NATO Seeks Russian, Chinese Financial Aid for Afghan Secu

NATO called on Russia and China to help finance Afghanistan’s security forces in order to prevent instability near their own borders as the U.S.-dominated military coalition winds down its Afghan campaign.

In an echo of Europe’s bid for international aid to fight the euro debt crisis, the alliance made a global plea to help meet a target of $4 billion annually to train and equip Afghan soldiers and police after the allied mission ends.

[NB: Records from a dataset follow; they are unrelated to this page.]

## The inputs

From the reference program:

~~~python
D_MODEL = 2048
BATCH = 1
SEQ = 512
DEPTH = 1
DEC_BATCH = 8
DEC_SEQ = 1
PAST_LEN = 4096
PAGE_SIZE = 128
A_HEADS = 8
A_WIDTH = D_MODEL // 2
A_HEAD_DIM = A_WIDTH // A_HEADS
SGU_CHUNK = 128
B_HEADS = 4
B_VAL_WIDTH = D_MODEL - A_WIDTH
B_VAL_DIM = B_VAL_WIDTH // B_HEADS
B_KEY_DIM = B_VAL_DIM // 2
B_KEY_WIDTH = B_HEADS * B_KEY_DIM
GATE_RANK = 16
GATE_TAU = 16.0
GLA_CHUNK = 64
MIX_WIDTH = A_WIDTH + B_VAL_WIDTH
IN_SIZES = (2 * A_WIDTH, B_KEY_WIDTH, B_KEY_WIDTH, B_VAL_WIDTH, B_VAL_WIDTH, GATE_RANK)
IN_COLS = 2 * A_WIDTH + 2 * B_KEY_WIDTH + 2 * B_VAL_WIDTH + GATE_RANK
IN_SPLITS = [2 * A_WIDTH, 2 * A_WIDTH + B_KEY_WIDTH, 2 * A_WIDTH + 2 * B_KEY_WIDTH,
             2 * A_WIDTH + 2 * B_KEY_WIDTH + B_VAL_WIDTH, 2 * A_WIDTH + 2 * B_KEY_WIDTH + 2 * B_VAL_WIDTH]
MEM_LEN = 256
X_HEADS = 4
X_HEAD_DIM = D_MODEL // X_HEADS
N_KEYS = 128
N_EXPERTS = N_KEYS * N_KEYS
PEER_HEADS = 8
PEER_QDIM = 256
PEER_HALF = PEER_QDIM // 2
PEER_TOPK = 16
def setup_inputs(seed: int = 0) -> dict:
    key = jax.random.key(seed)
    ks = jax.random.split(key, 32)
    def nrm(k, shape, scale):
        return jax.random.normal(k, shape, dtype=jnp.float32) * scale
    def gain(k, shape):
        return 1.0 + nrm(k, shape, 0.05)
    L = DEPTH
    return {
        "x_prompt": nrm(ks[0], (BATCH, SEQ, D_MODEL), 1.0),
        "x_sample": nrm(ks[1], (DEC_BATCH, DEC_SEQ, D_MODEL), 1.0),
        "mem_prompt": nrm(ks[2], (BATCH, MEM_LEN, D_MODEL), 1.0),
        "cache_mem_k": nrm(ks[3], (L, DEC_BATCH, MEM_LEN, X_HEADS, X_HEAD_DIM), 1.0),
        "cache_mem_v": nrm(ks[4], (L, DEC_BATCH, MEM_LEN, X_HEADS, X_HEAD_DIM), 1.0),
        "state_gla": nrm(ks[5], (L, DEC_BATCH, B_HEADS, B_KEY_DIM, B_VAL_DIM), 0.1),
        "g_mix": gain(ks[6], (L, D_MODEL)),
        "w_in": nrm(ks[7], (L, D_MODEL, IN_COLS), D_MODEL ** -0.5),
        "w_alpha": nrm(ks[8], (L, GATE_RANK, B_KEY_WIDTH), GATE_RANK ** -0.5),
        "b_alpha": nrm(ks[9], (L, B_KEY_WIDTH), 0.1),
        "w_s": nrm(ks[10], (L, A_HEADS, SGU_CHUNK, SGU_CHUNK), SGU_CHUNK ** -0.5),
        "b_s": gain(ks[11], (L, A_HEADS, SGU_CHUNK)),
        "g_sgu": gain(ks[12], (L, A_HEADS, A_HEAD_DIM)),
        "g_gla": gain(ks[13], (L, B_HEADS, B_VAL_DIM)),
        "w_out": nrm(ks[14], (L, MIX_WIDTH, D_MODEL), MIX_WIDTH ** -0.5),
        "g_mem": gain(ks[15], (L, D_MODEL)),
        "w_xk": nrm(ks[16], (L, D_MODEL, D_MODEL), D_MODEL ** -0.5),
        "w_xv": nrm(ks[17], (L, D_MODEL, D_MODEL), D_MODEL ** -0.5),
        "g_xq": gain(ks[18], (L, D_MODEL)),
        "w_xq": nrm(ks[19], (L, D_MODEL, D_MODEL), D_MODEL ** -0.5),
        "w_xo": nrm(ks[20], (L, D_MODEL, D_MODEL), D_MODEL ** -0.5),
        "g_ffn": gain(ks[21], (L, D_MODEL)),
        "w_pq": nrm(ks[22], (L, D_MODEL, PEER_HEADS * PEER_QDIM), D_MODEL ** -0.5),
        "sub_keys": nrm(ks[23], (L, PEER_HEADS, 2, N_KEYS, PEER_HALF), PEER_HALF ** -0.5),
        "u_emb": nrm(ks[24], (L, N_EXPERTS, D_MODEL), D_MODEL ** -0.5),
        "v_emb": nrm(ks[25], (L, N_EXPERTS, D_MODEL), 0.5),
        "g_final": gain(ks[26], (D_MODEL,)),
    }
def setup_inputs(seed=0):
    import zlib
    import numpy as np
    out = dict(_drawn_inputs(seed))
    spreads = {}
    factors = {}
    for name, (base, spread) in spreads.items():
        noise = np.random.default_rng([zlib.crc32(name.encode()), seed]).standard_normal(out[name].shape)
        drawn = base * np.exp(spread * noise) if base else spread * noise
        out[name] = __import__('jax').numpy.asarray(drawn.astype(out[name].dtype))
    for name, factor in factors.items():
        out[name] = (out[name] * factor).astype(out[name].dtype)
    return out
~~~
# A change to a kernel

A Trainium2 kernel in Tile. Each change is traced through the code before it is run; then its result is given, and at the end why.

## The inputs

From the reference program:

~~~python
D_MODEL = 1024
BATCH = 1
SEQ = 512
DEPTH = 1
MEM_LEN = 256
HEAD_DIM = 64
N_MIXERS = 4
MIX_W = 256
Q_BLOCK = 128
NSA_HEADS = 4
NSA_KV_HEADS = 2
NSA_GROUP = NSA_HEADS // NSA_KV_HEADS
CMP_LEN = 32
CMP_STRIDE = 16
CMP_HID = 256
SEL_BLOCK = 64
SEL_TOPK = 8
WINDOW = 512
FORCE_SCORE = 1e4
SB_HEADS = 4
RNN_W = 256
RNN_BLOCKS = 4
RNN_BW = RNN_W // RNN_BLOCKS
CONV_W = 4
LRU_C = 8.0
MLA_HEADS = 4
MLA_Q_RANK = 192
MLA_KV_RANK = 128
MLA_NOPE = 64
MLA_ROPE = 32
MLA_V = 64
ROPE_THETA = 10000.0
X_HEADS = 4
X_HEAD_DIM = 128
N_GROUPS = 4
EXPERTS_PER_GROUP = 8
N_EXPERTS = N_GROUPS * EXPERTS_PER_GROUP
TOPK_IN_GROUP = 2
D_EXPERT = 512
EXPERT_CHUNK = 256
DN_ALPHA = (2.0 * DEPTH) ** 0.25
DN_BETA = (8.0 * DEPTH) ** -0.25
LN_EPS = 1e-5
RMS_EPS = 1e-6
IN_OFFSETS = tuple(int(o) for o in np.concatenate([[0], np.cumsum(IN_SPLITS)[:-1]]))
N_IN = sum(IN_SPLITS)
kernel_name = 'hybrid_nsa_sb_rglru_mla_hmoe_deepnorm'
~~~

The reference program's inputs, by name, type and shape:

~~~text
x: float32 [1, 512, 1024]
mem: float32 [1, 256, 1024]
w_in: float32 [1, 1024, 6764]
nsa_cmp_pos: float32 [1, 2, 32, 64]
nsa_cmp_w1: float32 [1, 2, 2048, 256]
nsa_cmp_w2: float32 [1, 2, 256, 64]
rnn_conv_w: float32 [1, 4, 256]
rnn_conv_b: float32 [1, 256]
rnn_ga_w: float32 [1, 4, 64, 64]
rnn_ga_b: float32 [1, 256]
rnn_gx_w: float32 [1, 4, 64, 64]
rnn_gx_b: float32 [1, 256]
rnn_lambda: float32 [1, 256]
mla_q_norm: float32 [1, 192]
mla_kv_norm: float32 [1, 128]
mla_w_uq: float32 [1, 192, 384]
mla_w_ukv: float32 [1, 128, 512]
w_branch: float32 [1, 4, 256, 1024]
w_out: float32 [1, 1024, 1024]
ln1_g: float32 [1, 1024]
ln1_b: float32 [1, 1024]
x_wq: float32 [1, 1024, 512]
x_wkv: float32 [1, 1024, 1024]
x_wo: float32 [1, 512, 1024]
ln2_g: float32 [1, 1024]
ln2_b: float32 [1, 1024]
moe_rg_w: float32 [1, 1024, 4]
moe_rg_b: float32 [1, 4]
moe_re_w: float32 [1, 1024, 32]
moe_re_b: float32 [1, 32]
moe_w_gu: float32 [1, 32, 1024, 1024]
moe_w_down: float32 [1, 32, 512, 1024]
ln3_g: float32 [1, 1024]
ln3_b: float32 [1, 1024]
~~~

“We would welcome financial contributions from Russia, China and other countries to ensure a strong, sustainable Afghan security force beyond 2014,” Secretary General Anders Fogh Rasmussen told reporters in Brussels today after a two-day meeting of North Atlantic Treaty Organization foreign and defense ministers.

Financing the standalone Afghan force has taken on greater urgency as Western allies pull back the current 129,000-strong foreign contingent after more than a decade of warfare in the wake of the Sept. 11, 2001 attacks on the U.S. A rump force will stay after 2014 to assist the Afghans.

Rasmussen made the aid appeal to parry a request by Russian Foreign Minister Sergei Lavrov for regular participation by Russia in planning sessions of the 50-nation NATO-led force. While Russia hasn’t sent soldiers to Afghanistan, a country it occupied in the 1980s, it has opened supply routes for NATO.

Lavrov, who met allied officials including U.S. Secretary of State Hillary Clinton today, called for the Russian involvement after NATO invited a Russian representative to attend the Afghanistan session at an alliance summit in Chicago next month.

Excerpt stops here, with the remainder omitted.